**What you will do:**
Scan the data for "earlier" and copy each matching line.

--- Records shown ---

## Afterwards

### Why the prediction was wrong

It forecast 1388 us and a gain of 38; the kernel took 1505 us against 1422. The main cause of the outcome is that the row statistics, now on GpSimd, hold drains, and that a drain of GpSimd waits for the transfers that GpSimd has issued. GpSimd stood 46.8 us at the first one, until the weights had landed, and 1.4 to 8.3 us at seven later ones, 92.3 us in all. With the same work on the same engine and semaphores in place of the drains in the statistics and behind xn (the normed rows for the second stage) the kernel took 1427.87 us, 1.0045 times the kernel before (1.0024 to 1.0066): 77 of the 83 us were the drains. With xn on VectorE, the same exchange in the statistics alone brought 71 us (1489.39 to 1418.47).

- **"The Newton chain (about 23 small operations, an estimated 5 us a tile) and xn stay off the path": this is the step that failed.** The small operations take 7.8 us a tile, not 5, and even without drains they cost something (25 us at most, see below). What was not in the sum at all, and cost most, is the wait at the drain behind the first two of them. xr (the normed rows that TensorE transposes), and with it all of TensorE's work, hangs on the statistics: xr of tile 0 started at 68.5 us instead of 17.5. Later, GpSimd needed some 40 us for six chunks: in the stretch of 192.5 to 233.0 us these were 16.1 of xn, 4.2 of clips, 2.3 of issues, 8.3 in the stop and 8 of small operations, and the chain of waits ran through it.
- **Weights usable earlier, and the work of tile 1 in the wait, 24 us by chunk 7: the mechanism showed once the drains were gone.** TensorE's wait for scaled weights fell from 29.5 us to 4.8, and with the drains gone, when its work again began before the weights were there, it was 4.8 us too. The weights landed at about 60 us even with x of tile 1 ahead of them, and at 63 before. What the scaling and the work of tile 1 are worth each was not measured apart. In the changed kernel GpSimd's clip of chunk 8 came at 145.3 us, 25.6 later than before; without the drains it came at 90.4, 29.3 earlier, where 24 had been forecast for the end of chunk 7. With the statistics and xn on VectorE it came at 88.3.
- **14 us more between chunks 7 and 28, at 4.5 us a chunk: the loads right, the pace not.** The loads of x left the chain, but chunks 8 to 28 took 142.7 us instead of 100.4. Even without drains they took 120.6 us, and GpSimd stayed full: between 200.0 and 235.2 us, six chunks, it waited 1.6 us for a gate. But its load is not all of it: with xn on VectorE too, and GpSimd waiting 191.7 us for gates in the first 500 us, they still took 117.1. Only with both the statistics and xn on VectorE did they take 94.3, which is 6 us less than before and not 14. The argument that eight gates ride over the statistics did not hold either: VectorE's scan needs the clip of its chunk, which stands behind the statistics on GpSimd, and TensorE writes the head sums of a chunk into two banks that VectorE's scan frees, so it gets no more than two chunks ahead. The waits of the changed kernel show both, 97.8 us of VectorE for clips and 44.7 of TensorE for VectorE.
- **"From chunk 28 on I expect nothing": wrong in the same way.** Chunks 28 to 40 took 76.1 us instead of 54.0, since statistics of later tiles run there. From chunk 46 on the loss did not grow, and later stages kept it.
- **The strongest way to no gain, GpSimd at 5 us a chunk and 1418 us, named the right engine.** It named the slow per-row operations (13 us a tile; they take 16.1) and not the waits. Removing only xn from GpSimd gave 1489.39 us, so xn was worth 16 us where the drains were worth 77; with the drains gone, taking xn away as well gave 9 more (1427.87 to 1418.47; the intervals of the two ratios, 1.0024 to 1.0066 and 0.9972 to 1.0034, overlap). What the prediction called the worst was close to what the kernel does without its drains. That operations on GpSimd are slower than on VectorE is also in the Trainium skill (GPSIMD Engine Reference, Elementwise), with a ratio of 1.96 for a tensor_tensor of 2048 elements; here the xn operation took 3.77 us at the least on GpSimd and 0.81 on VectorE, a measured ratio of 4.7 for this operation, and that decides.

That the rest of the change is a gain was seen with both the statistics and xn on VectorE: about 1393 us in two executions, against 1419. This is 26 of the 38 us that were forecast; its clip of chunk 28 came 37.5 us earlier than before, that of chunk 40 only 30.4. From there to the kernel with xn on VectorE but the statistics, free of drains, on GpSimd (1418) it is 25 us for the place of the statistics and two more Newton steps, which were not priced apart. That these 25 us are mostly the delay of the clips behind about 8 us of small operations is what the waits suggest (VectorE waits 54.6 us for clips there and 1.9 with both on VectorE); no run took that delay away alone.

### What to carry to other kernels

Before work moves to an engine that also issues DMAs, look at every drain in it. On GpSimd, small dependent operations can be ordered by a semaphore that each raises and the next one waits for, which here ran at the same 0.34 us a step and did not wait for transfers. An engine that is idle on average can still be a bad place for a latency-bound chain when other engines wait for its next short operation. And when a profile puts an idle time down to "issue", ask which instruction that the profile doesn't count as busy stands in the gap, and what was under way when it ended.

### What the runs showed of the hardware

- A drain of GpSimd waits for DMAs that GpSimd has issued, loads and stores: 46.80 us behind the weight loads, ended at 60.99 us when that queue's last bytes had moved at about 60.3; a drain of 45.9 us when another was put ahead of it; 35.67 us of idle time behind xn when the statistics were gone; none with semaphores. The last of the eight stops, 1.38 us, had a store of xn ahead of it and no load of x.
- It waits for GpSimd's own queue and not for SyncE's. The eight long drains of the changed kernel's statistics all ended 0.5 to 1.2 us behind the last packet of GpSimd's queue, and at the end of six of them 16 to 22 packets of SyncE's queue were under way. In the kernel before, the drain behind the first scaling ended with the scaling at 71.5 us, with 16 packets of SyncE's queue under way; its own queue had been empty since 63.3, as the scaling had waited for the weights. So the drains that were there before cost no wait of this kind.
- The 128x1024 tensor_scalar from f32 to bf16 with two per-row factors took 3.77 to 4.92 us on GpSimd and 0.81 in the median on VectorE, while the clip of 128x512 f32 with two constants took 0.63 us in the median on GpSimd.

---
--- Records shown ---

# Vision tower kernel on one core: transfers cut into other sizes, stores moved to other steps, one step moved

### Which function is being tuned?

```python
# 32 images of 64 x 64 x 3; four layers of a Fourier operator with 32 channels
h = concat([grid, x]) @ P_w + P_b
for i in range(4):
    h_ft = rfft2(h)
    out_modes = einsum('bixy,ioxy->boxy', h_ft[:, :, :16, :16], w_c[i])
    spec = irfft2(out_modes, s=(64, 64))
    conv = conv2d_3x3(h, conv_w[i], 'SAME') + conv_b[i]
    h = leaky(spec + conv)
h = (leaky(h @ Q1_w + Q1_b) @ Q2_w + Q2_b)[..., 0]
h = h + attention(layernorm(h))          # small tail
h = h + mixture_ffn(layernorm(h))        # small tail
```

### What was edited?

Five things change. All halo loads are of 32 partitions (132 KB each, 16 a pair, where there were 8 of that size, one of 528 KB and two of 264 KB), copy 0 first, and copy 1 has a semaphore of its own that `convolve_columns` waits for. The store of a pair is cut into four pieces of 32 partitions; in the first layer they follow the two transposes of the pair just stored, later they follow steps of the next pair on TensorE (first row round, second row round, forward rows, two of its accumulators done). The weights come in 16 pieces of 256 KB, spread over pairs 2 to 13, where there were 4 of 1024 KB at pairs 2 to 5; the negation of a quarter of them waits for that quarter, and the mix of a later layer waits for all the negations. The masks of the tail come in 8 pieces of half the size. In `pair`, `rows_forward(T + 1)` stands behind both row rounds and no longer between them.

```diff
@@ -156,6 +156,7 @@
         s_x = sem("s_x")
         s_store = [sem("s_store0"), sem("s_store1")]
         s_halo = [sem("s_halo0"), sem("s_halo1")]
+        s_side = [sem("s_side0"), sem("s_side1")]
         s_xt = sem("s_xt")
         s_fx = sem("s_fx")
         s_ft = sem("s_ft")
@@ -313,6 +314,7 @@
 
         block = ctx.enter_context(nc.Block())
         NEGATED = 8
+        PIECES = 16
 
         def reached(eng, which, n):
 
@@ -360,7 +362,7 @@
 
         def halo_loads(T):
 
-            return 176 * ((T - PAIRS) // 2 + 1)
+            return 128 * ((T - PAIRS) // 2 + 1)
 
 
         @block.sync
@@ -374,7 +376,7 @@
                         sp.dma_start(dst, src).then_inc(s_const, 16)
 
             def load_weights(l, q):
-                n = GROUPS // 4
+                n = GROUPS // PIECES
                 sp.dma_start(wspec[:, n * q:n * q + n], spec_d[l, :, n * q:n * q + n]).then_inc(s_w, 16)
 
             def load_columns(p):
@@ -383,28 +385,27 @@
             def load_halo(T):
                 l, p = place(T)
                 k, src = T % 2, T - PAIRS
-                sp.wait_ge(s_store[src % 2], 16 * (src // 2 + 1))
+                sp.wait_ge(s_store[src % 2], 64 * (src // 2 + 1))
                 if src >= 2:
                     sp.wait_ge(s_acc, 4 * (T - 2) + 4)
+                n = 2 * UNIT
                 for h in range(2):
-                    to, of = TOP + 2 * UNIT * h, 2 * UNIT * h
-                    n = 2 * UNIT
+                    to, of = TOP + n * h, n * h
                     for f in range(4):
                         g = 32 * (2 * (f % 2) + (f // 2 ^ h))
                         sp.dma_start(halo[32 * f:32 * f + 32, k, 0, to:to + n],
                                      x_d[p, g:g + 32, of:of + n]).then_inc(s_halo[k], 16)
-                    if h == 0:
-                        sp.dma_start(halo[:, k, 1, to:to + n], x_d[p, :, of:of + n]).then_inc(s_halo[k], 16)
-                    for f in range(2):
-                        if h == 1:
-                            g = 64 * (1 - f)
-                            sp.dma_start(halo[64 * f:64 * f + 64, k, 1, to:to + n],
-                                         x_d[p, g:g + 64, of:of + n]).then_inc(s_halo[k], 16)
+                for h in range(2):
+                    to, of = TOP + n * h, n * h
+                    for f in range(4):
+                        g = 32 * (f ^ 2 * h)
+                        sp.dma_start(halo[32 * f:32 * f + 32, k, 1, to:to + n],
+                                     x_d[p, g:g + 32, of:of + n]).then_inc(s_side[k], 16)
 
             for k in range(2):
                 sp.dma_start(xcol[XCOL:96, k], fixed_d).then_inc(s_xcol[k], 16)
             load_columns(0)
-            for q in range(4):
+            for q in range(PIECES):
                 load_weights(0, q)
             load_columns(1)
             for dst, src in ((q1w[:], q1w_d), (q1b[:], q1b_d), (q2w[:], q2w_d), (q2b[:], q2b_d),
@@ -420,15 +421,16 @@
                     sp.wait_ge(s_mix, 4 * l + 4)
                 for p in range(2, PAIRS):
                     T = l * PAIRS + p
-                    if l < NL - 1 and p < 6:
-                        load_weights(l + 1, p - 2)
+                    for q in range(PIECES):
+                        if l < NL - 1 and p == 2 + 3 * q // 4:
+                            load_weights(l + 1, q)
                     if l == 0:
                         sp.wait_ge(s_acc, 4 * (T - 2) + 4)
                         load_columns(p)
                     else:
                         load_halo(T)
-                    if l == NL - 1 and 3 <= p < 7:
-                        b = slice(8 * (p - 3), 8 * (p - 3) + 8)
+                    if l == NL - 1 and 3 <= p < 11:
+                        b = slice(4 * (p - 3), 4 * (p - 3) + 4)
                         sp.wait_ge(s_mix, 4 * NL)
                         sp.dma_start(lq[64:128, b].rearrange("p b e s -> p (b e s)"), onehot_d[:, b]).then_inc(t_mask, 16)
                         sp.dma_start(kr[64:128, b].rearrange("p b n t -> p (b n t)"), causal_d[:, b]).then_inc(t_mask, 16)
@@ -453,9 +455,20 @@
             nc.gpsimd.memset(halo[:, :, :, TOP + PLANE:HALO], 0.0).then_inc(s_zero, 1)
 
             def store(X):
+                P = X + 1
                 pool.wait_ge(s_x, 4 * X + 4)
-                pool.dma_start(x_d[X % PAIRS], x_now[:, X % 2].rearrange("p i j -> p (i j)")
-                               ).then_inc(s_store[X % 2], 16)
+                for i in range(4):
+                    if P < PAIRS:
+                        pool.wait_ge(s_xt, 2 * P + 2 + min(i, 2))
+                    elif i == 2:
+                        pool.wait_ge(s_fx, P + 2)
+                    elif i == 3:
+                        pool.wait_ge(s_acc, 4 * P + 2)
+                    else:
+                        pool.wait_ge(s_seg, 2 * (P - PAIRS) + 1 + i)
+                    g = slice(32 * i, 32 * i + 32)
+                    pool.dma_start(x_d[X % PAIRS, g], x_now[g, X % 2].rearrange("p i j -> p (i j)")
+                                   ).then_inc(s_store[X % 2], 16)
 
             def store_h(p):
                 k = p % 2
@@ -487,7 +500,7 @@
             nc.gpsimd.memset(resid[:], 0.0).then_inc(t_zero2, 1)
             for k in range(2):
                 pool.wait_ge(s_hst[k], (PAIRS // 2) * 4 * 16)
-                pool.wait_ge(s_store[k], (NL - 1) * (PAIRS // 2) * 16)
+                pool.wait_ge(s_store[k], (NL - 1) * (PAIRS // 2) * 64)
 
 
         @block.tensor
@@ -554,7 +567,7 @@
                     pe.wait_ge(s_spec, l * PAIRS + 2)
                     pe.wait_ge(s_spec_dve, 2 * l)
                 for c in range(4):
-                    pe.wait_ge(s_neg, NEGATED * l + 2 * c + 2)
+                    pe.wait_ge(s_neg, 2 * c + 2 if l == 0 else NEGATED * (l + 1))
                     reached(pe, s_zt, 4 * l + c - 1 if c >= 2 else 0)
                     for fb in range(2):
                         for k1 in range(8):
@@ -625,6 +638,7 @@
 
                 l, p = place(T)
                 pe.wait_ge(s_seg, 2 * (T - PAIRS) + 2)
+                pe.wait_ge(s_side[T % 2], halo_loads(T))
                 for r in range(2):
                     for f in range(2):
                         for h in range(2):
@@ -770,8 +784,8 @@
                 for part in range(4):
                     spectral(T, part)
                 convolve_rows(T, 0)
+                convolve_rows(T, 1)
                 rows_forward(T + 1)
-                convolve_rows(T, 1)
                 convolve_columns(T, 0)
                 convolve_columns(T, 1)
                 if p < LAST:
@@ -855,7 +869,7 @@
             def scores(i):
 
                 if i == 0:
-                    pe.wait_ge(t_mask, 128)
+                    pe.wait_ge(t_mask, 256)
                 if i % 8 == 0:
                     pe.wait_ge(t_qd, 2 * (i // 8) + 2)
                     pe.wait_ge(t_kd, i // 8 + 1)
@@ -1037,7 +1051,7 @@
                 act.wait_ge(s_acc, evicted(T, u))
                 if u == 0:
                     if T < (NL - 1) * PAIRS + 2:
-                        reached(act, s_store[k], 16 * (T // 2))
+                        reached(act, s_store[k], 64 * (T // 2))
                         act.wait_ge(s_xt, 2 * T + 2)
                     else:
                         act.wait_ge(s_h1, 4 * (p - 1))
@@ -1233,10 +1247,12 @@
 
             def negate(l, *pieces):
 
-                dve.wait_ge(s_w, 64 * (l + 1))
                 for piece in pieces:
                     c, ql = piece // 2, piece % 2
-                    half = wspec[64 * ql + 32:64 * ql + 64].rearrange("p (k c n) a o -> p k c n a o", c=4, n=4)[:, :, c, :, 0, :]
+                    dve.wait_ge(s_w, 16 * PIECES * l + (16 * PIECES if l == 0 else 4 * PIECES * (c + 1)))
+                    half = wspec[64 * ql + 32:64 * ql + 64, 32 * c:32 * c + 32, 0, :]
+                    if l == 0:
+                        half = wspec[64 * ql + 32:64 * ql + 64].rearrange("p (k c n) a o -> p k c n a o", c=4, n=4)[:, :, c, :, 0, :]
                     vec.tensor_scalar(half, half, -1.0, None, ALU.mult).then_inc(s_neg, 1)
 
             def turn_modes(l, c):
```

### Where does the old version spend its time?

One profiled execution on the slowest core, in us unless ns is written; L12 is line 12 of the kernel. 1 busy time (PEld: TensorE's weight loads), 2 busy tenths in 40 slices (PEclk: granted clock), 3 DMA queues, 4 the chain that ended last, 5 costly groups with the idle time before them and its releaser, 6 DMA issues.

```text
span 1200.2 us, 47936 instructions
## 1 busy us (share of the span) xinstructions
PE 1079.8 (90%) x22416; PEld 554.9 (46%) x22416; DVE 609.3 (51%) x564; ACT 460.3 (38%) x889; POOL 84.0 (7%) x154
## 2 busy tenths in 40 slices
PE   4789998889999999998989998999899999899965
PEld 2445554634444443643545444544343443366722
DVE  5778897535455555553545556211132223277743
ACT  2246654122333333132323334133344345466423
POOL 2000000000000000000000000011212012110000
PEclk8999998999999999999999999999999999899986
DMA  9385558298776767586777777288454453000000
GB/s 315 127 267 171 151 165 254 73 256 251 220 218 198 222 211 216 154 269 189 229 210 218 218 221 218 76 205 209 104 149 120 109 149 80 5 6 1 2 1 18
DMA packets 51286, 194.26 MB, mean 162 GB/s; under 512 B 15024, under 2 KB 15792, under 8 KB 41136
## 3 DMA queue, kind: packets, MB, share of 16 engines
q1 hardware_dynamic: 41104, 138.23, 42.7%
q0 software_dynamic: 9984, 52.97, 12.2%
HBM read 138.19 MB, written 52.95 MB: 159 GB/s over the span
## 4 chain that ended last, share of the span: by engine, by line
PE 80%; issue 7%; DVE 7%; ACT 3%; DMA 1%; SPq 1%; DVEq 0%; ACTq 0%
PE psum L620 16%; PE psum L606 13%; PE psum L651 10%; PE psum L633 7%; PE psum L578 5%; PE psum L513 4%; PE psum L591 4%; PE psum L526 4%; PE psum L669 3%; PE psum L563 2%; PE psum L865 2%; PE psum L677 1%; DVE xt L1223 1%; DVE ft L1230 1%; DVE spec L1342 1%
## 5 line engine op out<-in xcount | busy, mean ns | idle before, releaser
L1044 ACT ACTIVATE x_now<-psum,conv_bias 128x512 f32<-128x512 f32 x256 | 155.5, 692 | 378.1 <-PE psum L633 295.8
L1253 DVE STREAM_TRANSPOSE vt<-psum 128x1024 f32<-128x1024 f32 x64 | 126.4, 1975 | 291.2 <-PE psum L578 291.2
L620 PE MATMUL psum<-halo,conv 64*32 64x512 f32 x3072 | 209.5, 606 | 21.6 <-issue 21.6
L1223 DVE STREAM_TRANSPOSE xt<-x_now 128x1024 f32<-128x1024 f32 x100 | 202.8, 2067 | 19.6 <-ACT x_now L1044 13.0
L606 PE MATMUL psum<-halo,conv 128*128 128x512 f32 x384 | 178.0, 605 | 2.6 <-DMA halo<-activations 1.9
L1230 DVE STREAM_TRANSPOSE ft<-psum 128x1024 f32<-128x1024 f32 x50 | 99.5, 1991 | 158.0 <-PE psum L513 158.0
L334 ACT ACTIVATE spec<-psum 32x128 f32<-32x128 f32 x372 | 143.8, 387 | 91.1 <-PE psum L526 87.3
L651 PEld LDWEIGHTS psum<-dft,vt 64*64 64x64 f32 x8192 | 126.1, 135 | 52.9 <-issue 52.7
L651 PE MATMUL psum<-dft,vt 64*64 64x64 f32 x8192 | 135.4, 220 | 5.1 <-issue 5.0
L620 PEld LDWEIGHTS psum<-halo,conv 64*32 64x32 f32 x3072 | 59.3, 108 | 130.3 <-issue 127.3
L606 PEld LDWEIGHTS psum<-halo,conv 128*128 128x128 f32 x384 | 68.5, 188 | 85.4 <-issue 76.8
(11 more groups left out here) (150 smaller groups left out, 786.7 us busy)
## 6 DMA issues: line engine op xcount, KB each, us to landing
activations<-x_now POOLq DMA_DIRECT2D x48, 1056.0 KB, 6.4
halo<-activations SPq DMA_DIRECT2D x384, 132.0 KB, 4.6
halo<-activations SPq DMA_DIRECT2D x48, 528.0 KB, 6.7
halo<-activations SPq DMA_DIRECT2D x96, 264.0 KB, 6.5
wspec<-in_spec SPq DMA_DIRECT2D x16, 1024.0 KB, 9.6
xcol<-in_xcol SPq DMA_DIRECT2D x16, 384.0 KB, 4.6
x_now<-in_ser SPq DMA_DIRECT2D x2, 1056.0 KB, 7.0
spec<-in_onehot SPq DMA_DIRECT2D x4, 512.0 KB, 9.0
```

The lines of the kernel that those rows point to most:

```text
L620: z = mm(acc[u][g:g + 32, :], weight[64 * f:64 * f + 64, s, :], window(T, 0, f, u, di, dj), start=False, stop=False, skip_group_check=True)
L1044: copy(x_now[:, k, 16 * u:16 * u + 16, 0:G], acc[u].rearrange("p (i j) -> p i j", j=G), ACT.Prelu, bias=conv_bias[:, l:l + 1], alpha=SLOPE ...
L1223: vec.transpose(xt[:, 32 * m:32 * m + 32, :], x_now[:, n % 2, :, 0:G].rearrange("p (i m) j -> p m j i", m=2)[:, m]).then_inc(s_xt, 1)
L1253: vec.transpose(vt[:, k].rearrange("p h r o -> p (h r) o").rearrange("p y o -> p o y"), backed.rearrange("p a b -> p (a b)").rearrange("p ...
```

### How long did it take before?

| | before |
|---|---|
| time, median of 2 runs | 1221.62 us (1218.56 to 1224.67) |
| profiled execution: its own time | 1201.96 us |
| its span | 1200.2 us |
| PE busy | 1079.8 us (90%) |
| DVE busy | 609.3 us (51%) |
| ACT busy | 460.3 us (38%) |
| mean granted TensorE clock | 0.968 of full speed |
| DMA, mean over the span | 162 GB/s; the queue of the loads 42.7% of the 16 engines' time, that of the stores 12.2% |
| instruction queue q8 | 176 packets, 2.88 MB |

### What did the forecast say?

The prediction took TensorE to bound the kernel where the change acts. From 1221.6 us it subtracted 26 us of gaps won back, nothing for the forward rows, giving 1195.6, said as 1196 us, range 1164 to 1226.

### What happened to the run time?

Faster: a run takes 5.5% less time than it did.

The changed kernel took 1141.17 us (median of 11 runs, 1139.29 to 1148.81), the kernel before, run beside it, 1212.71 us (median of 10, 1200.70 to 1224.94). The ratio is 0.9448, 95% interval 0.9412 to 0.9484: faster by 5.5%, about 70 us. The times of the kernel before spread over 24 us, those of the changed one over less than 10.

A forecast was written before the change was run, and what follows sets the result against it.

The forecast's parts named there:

---

**Answer to the problem:**
- **Weights usable earlier, and the work of tile 1 in the wait, 24 us by chunk 7: the mechanism showed once the drains were gone.** TensorE's wait for scaled weights fell from 29.5 us to 4.8, and with the drains gone, when its work again began before the weights were there, it was 4.8 us too. The weights landed at about 60 us even with x of tile 1 ahead of them, and at 63 before. What the scaling and the work of tile 1 are worth each was not measured apart. In the changed kernel GpSimd's clip of chunk 8 came at 145.3 us, 25.6 later than before; without the drains it came at 90.4, 29.3 earlier, where 24 had been forecast for the end of chunk 7. With the statistics and xn on VectorE it came at 88.3.
That the rest of the change is a gain was seen with both the statistics and xn on VectorE: about 1393 us in two executions, against 1419. This is 26 of the 38 us that were forecast; its clip of chunk 28 came 37.5 us earlier than before, that of chunk 40 only 30.4. From there to the kernel with xn on VectorE but the statistics, free of drains, on GpSimd (1418) it is 25 us for the place of the statistics and two more Newton steps, which were not priced apart. That these 25 us are mostly the delay of the clips behind about 8 us of small operations is what the waits suggest (VectorE waits 54.6 us for clips there and 1.9 with both on VectorE); no run took that delay away alone.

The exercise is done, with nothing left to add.